As reported for Amerindians from Misiones with occult HBV infection (OBI), the F179L (F1b) aa replacement [31] was detected in one non-OBI BD (CM3). The D3 sequences exhibited several mutations within the MHR, including the Y100S substitution, which has been reported to be associated with OBI [39]. The remaining D3 sequence exhibited the C107G replacement, which has been shown to be indispensable for efficient secretion. Interestingly, HBsAg was nevertheless detected in these isolates, suggesting that such mutations are not necessarily the sole cause of OBI cases. The M198I, W199L and Y200F mutations, which were present in seven C2 sequences, have been described recently in Sagua-Huarpes Amerindians [31]. Furthermore, the C107G and M198I mutations were shown to disrupt conformational region(s) of the HBsAg protein, affecting its antigenicity [40, 41]. Regarding the RT domain of the P protein, the D3 sequences exhibited rtS213T, rtQ215H and rtA194V mutations (Table 3). In this regard, rtS213T has been reported previously to be associated with resistance to adefovir in treated patients [42, 43]. Moreover, the rtQ215H mutation has been detected at baseline and after 6 months of lamivudine therapy [44], a true pretreatment mutation (also known as natural resistance). With regard to the rtA194V mutation, it is worth mentioning that residue rtA194 is located in a loop at the end of the B domain, which contains an alpha helix that interacts with the nucleic acid template. Since the rtA194T substitution, confers tenofovir resistance [42, 43], may affect polymerisation efficiency by causing allosteric changes that result in misalignment between the template and dNTP-binding site, the novel rtA194V replacement deserves to be studied further. It should be stressed that the clinical relevance of these substitutions has not yet been determined. Therefore, since rtA194V, rtS213T and rtQ215H, detected in this study, are not currently considered in genotypic drug resistance algorithms, our data warrant additional studies to analyze their possible associations with antiviral resistance.

On the other hand, the rtY124H and rtV207I mutations were identified in C2 sequences from Buenos Aires and have recently been reported in Sagua-Huarpes Amerindians [31]. The former mutation has been described in untreated Chinese patients, and the latter is associated with resistance to lamivudine [45]. It is worth emphasizing that, in our study, the above-mentioned mutations occurred in untreated (naïve) subjects, as observed previously in randomly selected patients with chronic hepatitis B [46]. These data suggest the circulation of HBV natural resistance variants among BDs.
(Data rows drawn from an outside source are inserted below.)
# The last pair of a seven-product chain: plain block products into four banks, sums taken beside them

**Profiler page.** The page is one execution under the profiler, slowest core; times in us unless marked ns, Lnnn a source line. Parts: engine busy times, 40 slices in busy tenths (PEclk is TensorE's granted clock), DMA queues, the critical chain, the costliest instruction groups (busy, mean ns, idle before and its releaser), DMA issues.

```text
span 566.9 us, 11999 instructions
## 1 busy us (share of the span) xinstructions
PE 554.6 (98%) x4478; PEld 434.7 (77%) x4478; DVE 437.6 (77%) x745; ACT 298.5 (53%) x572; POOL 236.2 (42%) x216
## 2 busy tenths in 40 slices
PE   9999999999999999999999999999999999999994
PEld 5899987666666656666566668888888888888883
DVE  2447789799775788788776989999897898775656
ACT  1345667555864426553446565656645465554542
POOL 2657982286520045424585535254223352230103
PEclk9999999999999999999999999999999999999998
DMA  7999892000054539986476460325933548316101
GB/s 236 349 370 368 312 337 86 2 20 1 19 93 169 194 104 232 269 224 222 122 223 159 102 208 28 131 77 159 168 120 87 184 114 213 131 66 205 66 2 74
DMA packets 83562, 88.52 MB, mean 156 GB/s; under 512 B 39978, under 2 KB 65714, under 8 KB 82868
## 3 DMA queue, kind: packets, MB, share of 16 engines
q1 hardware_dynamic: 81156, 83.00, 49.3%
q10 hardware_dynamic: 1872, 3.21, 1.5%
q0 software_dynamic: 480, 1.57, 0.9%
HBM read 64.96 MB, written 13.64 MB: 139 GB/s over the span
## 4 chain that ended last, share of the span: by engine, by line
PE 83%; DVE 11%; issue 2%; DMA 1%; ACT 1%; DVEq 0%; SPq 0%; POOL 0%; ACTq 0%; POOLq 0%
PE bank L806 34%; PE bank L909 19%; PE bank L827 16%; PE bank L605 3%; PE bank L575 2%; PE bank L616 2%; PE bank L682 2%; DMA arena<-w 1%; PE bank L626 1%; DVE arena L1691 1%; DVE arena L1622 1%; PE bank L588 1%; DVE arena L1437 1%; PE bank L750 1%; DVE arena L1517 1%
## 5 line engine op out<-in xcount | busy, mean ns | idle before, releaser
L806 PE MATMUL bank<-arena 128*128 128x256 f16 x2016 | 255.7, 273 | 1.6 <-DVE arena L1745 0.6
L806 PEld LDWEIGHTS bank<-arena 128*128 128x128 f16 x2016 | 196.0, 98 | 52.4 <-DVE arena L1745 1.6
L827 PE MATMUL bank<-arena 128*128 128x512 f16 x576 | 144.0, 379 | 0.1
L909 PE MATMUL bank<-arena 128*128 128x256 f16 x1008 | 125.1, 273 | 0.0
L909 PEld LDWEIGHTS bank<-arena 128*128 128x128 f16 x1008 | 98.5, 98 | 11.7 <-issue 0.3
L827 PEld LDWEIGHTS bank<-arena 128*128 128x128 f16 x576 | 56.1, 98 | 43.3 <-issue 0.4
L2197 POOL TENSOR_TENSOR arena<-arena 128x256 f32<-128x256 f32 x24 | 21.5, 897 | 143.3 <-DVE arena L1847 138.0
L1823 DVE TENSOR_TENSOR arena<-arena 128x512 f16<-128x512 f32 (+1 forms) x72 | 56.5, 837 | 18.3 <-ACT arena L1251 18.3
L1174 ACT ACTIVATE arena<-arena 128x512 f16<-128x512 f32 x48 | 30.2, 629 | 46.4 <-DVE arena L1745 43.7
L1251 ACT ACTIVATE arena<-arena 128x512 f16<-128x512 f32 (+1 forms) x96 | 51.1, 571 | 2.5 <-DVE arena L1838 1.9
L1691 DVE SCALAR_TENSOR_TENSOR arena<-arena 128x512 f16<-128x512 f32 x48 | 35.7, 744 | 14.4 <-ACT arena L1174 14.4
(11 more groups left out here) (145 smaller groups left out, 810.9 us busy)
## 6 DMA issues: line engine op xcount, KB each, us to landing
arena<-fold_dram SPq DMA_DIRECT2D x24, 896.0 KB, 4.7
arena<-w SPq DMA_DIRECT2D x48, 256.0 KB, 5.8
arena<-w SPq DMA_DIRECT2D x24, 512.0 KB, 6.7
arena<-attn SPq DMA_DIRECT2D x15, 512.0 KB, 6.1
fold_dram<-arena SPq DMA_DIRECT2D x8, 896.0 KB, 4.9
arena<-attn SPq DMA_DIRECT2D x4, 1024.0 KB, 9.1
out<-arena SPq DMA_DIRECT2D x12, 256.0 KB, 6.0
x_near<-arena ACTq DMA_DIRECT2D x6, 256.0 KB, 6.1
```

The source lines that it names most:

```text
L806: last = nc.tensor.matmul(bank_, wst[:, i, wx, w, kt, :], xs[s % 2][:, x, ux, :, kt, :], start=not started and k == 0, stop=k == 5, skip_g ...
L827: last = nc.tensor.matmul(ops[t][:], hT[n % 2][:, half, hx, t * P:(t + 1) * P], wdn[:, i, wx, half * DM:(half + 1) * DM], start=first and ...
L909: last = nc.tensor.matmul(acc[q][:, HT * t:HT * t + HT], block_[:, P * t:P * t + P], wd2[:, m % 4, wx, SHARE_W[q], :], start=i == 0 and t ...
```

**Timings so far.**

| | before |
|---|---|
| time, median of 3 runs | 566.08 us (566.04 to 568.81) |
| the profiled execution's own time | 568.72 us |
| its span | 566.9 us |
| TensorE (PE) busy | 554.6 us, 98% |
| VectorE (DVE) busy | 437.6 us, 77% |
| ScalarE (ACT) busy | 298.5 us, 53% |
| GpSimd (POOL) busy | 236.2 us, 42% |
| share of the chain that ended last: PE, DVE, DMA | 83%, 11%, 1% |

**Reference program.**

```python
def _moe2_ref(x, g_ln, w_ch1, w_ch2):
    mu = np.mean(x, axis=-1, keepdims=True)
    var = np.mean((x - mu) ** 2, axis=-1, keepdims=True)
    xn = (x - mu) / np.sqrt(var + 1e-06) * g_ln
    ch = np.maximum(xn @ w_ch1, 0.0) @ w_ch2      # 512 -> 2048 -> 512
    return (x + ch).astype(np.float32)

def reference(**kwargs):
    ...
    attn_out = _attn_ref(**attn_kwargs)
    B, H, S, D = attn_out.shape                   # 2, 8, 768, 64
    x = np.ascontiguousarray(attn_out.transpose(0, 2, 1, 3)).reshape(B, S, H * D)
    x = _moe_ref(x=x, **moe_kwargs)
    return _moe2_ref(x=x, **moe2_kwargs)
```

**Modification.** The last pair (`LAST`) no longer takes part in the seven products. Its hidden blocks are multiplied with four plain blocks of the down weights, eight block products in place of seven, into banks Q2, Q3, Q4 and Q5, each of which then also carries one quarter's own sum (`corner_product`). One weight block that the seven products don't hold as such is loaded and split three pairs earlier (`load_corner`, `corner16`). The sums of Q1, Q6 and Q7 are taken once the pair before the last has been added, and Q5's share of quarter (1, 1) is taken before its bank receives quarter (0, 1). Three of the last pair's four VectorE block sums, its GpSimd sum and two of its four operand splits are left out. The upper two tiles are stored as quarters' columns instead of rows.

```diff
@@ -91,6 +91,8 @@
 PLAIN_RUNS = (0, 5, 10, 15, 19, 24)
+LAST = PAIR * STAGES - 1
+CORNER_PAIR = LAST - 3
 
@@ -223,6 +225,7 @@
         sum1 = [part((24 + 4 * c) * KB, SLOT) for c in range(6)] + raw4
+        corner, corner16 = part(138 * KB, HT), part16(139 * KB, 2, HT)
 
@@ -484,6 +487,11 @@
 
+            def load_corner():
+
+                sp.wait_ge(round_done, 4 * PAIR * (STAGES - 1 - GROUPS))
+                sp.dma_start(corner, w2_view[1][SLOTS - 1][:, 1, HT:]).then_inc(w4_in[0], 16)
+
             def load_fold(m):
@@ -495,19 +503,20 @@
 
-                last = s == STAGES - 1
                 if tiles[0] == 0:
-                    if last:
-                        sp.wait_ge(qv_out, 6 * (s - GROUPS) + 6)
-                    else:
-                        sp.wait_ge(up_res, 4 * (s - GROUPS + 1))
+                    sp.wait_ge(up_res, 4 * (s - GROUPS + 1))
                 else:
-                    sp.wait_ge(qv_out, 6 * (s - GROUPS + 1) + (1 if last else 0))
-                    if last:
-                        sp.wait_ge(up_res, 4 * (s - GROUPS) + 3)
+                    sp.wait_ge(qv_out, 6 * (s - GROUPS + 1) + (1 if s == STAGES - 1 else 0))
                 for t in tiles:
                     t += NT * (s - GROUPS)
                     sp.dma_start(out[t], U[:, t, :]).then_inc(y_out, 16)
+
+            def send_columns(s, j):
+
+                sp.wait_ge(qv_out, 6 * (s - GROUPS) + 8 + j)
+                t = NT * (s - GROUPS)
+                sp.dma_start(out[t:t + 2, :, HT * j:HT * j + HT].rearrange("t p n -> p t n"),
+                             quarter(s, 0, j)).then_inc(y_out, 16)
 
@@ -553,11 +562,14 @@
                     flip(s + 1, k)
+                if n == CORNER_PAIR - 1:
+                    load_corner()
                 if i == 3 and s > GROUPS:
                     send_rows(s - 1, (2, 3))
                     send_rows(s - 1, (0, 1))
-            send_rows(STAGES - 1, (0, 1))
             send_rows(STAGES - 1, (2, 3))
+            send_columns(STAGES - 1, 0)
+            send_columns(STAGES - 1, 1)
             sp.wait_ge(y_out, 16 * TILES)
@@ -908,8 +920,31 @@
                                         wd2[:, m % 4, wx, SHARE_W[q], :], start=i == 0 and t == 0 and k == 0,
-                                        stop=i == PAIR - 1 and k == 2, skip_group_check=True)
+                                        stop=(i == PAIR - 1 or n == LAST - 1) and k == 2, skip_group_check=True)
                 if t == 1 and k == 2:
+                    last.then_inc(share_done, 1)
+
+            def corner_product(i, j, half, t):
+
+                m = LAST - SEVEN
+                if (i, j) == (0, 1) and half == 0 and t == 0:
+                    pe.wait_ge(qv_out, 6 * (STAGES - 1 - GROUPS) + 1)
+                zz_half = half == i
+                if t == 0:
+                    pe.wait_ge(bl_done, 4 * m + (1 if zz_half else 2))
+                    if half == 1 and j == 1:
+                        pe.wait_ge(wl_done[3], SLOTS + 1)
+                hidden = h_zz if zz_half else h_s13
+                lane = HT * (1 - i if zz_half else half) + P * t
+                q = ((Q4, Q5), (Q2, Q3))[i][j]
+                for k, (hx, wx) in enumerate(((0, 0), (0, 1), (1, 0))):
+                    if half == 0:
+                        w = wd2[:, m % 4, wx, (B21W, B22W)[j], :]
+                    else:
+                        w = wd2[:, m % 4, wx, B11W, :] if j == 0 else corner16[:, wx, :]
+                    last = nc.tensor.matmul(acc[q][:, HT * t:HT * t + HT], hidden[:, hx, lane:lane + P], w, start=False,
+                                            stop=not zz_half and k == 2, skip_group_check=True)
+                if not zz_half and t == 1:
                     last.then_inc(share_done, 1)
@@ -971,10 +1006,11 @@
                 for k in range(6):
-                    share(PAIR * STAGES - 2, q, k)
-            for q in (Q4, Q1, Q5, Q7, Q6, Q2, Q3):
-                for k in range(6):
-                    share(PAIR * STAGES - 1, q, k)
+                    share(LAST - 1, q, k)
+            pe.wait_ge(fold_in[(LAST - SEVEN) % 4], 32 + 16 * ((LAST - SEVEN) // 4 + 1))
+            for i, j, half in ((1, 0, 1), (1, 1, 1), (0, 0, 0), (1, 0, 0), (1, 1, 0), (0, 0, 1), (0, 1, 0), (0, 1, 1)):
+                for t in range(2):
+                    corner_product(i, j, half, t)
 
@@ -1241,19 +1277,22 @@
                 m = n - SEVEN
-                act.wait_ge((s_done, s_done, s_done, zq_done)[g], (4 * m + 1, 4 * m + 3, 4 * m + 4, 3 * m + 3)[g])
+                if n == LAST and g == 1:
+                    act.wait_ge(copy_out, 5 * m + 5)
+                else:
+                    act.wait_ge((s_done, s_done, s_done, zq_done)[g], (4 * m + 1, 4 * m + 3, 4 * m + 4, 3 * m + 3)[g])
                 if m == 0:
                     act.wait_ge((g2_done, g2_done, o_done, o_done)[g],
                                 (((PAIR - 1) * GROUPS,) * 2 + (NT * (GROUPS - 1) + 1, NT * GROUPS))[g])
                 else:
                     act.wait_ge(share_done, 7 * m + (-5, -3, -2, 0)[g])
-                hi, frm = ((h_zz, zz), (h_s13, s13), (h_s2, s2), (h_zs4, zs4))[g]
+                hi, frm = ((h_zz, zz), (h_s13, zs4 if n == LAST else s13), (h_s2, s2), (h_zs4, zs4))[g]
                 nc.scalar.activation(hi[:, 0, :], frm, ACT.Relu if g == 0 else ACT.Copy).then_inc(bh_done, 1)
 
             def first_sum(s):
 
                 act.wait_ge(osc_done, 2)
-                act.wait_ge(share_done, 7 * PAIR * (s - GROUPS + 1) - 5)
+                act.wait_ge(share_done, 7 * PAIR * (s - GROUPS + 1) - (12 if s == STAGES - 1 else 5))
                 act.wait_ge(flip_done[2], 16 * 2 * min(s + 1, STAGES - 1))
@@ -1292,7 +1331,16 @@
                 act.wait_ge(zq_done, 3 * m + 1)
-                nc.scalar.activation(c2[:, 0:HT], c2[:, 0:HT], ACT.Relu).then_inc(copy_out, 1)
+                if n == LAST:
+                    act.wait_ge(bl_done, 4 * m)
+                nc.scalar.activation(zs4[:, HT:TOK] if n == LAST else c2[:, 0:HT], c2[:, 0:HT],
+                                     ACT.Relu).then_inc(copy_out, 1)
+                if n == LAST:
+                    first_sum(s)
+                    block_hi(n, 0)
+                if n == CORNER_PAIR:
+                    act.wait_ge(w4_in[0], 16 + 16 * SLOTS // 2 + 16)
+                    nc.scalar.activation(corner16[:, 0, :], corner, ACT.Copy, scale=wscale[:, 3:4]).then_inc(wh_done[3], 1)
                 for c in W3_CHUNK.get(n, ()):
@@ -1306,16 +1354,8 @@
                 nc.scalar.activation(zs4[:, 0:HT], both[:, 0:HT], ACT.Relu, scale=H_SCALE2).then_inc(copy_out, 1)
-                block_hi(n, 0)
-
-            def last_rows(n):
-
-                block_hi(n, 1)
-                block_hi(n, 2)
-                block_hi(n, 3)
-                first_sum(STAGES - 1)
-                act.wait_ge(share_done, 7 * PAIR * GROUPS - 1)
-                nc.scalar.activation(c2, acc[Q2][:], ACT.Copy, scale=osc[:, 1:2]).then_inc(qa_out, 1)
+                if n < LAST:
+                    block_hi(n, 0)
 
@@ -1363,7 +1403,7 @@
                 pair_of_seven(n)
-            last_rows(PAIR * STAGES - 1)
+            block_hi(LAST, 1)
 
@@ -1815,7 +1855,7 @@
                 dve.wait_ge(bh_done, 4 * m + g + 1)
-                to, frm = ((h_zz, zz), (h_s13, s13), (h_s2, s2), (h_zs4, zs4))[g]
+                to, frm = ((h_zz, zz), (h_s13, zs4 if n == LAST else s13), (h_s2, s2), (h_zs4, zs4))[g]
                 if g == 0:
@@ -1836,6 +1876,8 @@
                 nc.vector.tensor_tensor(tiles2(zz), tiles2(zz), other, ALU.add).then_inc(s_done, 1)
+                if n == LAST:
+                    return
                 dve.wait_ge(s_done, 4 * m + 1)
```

Moreover, other new variants described in Table 3 have not been reported elsewhere.

Concerning HDV, a report published in 1987 showed 1.4 % anti-HDV antibody prevalence among HBsAg-positive Argentine BDs [17], similar to the value reported in this study. One HDV1 sequence (FF14) was detected recently in Amerindians from Misiones [27], confirming the circulation of this genotype in at least two distantly located regions of Argentina. Interestingly, the single HDV case described in this study exhibited several non-synonymous changes when compared with HDV1 reference sequences. With the exception of I198L (involved in the nuclear export signal), there is no published data regarding the functional meaning of the remaining mutations.
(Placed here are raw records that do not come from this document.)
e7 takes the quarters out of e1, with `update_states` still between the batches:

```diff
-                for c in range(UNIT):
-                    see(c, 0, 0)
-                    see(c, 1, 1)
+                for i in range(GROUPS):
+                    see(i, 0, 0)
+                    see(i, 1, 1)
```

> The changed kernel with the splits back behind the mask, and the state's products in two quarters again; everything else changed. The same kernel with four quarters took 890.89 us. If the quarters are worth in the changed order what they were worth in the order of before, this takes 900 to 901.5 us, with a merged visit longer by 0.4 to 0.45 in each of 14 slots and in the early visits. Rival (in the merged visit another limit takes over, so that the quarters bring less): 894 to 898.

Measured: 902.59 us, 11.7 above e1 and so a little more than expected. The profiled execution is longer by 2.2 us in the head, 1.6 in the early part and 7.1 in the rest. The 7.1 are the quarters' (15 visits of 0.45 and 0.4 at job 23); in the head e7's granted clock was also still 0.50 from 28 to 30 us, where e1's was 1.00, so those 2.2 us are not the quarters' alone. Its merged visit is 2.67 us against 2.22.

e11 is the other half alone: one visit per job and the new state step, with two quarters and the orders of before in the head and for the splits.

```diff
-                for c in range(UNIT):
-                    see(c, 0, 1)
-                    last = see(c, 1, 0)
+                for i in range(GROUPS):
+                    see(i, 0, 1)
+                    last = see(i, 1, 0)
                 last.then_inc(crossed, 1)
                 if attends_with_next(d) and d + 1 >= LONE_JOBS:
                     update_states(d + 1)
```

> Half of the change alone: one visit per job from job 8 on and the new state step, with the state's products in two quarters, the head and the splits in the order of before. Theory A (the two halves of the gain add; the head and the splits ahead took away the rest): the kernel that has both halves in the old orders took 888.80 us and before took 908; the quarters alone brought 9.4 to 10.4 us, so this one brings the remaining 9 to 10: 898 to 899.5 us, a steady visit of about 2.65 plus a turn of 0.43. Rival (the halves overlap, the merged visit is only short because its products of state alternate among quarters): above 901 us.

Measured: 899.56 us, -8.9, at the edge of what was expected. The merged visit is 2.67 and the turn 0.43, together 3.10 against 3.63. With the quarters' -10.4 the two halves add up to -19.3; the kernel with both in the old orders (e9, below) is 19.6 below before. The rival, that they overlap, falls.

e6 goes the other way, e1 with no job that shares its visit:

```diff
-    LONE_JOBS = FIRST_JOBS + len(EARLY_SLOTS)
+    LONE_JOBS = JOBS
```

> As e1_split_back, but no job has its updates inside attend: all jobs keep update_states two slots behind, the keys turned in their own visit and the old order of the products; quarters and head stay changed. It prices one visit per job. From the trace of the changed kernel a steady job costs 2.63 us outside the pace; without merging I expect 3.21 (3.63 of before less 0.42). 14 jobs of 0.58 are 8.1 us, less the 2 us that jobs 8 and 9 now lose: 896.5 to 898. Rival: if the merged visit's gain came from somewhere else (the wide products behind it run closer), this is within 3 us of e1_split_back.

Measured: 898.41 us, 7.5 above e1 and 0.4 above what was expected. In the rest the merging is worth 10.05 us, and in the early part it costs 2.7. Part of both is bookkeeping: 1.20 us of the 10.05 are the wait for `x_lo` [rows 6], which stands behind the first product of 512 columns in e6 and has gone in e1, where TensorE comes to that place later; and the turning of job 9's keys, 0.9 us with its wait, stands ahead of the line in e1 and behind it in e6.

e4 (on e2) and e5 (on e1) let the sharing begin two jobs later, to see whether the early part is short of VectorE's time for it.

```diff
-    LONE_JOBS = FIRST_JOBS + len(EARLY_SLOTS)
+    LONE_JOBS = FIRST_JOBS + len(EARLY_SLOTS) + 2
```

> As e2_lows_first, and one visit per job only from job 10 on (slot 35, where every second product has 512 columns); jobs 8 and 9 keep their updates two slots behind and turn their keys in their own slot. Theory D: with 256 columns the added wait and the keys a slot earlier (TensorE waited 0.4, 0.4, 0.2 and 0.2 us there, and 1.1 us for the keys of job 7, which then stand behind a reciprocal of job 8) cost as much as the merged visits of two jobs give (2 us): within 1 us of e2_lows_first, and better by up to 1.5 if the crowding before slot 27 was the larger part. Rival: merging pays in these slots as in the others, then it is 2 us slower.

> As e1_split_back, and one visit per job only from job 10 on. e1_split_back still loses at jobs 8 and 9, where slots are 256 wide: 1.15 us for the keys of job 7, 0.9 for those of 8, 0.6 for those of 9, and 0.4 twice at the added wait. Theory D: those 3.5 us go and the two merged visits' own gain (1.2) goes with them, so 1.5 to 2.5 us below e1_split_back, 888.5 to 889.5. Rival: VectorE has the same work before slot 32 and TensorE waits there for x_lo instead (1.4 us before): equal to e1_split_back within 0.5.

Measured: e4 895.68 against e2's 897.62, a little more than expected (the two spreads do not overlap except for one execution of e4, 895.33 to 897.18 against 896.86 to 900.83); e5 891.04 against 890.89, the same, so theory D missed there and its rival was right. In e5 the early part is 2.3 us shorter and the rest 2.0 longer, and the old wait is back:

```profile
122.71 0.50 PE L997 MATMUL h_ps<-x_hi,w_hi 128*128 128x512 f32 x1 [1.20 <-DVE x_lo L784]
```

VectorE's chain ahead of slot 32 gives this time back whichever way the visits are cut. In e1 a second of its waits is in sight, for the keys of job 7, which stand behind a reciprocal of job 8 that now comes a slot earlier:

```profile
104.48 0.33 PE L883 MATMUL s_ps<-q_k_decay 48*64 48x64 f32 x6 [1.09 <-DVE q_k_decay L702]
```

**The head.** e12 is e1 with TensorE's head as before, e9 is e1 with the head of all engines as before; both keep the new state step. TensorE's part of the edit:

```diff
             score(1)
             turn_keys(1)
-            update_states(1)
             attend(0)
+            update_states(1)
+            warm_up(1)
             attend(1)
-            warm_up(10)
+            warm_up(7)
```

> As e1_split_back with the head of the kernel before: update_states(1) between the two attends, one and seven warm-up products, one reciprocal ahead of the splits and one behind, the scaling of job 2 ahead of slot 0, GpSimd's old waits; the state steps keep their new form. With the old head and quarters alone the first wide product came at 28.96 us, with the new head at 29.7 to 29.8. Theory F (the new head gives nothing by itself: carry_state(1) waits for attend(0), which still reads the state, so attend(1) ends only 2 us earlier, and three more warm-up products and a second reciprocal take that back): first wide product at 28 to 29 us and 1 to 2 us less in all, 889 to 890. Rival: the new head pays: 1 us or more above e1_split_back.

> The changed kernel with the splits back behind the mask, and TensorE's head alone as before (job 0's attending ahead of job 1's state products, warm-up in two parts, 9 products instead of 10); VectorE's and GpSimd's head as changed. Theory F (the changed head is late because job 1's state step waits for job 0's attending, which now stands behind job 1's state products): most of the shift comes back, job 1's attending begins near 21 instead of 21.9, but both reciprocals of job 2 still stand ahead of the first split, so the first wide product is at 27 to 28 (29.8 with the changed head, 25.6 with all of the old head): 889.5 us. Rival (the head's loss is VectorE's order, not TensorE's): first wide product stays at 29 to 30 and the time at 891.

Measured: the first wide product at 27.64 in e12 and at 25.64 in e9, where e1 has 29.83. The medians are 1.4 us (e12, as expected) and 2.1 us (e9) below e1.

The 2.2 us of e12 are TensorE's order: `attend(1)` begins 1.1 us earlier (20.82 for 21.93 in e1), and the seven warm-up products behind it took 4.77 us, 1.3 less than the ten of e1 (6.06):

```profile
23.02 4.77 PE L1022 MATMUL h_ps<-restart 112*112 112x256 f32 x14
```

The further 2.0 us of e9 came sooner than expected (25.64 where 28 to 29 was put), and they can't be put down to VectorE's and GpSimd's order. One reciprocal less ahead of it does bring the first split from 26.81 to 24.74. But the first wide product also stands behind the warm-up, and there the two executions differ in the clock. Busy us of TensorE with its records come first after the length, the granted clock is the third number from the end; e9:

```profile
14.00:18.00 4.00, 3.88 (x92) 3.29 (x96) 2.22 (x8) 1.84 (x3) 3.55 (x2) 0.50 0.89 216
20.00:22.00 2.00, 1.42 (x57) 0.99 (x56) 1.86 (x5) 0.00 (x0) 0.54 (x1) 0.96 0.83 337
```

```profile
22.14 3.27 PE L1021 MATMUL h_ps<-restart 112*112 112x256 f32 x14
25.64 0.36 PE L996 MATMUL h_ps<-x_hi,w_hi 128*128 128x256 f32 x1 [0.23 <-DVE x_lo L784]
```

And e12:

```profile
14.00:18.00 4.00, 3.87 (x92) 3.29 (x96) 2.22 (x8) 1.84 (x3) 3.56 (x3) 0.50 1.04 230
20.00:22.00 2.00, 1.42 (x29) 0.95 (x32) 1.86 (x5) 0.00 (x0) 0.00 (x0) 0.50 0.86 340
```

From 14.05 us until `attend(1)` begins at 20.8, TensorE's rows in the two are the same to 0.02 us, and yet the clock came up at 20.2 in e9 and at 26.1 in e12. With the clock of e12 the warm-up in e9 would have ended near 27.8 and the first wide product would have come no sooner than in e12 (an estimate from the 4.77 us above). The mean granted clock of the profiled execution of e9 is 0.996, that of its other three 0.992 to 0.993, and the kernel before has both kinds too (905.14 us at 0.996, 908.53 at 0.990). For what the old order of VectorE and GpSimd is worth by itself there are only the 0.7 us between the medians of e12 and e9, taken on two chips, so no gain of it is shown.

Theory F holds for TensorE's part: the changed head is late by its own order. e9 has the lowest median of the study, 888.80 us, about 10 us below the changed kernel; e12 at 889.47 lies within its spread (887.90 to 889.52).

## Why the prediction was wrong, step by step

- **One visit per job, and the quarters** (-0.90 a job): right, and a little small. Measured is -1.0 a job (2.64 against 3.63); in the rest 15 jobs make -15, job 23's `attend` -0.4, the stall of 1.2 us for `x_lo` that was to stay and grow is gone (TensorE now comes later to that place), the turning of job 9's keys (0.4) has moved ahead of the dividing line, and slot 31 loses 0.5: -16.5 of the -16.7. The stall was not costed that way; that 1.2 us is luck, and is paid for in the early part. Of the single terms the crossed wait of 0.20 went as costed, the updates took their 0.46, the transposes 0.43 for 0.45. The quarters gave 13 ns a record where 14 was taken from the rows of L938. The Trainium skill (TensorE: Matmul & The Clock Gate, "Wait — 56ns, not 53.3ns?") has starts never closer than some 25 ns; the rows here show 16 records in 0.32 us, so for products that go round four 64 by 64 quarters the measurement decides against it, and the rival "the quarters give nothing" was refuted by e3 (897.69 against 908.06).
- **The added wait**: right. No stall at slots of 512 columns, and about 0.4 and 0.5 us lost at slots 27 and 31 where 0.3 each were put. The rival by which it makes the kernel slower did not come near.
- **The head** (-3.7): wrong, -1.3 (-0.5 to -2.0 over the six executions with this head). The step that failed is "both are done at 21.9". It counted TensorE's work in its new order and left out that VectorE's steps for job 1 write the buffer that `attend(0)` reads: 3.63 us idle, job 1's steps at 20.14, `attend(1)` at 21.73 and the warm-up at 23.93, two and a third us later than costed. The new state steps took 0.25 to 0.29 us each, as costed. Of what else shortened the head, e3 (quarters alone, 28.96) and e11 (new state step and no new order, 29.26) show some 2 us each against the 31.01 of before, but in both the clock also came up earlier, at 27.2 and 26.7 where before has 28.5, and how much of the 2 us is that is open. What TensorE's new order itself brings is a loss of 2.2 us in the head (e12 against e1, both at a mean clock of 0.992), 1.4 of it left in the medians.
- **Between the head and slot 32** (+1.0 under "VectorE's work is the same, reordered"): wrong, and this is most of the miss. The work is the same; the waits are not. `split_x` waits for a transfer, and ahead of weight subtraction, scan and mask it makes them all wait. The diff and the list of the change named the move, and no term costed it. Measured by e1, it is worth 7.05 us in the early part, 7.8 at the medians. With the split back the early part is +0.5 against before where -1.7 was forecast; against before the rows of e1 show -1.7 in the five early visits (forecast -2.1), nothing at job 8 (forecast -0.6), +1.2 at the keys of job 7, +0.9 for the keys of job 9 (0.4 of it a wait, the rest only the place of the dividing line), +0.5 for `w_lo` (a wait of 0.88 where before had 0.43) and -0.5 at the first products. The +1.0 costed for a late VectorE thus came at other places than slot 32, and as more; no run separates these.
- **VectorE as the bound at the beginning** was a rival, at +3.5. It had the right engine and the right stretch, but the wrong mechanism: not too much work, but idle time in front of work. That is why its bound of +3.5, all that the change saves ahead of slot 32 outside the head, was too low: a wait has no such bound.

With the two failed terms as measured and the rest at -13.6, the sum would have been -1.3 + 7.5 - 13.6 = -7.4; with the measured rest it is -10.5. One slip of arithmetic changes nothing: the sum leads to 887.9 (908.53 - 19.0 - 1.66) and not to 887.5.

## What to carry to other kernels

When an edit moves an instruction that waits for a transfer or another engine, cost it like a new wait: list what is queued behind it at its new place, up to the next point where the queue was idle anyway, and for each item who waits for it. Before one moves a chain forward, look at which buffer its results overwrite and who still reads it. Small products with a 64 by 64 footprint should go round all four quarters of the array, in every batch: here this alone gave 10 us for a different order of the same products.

In summary, several HBV genotypes were observed in BDs from two Argentine geographic regions. Several sequences exhibited mutations within the BCP, the preC/C region, the HBsAg MHR, and the reverse transcriptase, some of them associated with natural resistance. A thorough investigation has to be carried out to evaluate the clinical impact of some of the documented mutations as well as those detected in the HDV1 case.